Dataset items
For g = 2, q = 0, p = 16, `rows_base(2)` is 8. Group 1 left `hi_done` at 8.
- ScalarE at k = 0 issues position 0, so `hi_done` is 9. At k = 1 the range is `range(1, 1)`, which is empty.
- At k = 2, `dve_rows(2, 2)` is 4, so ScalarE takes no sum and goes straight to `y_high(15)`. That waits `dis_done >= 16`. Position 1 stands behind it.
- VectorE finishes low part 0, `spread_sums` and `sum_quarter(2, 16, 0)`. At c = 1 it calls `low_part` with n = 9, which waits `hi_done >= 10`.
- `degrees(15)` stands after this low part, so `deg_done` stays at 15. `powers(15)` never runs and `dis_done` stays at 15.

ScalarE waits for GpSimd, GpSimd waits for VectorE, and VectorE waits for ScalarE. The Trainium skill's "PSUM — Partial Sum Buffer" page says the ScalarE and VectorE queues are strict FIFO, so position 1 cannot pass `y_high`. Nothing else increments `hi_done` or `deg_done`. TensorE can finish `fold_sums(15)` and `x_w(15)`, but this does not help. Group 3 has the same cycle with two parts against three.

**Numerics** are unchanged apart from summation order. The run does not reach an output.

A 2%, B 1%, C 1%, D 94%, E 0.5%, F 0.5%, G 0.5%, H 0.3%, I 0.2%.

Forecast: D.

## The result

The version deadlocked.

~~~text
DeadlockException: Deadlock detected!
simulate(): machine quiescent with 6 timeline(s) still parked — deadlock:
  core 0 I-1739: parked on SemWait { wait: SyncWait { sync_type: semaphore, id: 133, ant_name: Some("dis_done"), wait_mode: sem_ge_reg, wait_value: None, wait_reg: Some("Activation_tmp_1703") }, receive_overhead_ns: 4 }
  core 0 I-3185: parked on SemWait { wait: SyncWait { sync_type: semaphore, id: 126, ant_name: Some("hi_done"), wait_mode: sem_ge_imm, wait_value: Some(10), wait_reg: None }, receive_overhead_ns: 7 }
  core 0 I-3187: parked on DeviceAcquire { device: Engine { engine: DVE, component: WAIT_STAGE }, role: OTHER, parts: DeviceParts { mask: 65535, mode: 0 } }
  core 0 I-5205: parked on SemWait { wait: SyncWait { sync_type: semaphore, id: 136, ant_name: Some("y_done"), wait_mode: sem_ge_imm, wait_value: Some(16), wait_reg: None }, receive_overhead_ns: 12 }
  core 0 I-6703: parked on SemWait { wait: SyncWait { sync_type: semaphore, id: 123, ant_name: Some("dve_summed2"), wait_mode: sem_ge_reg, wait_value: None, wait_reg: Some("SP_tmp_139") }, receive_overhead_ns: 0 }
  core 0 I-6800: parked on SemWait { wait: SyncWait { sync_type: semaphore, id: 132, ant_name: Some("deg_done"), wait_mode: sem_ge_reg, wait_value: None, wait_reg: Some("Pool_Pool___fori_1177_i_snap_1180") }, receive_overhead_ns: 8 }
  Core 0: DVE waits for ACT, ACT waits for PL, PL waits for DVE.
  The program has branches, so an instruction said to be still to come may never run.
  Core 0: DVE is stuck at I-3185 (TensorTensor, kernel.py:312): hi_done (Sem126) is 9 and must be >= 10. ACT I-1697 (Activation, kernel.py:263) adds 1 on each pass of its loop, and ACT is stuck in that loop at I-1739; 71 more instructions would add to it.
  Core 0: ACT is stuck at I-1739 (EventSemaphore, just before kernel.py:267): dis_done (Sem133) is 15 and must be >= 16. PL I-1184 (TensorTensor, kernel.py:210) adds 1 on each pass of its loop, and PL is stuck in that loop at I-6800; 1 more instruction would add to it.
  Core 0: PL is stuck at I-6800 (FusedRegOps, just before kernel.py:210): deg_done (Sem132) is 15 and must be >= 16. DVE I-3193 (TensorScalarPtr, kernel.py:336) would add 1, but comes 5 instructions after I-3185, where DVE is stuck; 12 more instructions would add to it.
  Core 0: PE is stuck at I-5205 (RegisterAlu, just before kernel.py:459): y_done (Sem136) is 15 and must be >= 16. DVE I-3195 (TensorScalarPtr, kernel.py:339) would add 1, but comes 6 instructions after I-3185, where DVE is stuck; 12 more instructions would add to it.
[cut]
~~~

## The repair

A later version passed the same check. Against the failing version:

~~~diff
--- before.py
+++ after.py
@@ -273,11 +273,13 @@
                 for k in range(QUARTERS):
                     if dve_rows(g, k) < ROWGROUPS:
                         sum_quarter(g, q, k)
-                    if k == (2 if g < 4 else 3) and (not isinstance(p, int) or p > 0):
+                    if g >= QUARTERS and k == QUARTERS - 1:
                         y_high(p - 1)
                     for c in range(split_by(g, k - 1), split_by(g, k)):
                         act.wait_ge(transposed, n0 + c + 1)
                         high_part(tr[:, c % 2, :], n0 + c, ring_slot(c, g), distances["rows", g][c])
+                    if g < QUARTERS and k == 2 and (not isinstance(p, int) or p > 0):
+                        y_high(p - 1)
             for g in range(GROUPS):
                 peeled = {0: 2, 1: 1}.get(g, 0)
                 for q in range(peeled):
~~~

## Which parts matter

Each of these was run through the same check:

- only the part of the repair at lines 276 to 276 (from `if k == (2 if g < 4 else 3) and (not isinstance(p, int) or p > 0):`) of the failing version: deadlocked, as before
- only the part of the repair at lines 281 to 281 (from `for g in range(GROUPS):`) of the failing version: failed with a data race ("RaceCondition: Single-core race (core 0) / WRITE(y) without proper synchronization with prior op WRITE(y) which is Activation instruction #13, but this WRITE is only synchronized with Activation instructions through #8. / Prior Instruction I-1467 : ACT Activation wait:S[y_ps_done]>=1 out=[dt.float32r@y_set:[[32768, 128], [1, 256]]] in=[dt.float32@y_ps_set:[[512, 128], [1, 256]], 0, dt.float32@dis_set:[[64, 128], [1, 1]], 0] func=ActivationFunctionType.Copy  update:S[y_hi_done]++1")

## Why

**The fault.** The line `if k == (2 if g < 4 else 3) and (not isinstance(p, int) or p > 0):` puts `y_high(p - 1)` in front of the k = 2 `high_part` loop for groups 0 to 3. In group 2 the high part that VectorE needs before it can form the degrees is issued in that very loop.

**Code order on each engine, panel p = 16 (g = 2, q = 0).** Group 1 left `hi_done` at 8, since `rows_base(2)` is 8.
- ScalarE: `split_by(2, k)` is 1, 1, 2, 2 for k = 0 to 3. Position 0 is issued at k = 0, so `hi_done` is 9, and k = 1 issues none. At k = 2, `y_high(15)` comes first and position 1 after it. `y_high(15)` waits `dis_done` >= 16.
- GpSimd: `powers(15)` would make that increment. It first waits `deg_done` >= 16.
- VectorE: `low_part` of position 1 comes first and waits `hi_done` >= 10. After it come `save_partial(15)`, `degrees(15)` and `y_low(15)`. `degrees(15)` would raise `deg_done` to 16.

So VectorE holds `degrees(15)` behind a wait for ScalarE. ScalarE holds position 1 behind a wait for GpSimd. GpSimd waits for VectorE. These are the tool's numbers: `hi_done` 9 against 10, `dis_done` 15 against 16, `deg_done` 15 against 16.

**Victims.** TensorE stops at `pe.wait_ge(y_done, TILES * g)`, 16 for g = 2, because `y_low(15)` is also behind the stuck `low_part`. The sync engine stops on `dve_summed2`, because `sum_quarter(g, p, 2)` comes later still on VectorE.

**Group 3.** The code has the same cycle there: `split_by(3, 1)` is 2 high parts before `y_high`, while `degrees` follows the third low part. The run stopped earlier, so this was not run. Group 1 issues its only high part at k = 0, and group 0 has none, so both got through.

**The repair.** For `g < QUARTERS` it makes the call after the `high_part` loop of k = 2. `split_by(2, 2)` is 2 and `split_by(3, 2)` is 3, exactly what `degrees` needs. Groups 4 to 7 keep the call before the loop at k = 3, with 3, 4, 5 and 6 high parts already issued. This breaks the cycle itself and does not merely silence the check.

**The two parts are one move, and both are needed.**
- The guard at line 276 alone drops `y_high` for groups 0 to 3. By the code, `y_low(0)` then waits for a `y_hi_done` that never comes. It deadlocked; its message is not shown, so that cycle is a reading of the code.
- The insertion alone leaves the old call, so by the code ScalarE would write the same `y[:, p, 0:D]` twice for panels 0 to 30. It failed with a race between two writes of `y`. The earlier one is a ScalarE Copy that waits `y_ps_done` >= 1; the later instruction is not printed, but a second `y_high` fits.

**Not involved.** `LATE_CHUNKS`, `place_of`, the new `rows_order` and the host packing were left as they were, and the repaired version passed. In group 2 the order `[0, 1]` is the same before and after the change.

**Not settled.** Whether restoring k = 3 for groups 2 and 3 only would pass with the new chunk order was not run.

**Exercise objective**
Write out the records exactly, starting at the first line and stopping after the line that contains "core 0 I-1739: parked".

**Response for this exercise**
For g = 2, q = 0, p = 16, `rows_base(2)` is 8. Group 1 left `hi_done` at 8.
- ScalarE at k = 0 issues position 0, so `hi_done` is 9. At k = 1 the range is `range(1, 1)`, which is empty.
- At k = 2, `dve_rows(2, 2)` is 4, so ScalarE takes no sum and goes straight to `y_high(15)`. That waits `dis_done >= 16`. Position 1 stands behind it.
- VectorE finishes low part 0, `spread_sums` and `sum_quarter(2, 16, 0)`. At c = 1 it calls `low_part` with n = 9, which waits `hi_done >= 10`.
- `degrees(15)` stands after this low part, so `deg_done` stays at 15. `powers(15)` never runs and `dis_done` stays at 15.

ScalarE waits for GpSimd, GpSimd waits for VectorE, and VectorE waits for ScalarE. The Trainium skill's "PSUM — Partial Sum Buffer" page says the ScalarE and VectorE queues are strict FIFO, so position 1 cannot pass `y_high`. Nothing else increments `hi_done` or `deg_done`. TensorE can finish `fold_sums(15)` and `x_w(15)`, but this does not help. Group 3 has the same cycle with two parts against three.

**Numerics** are unchanged apart from summation order. The run does not reach an output.

A 2%, B 1%, C 1%, D 94%, E 0.5%, F 0.5%, G 0.5%, H 0.3%, I 0.2%.

Forecast: D.

## The result

The version deadlocked.

~~~text
DeadlockException: Deadlock detected!
simulate(): machine quiescent with 6 timeline(s) still parked — deadlock:
  core 0 I-1739: parked on SemWait { wait: SyncWait { sync_type: semaphore, id: 133, ant_name: Some("dis_done"), wait_mode: sem_ge_reg, wait_value: None, wait_reg: Some("Activation_tmp_1703") }, receive_overhead_ns: 4 }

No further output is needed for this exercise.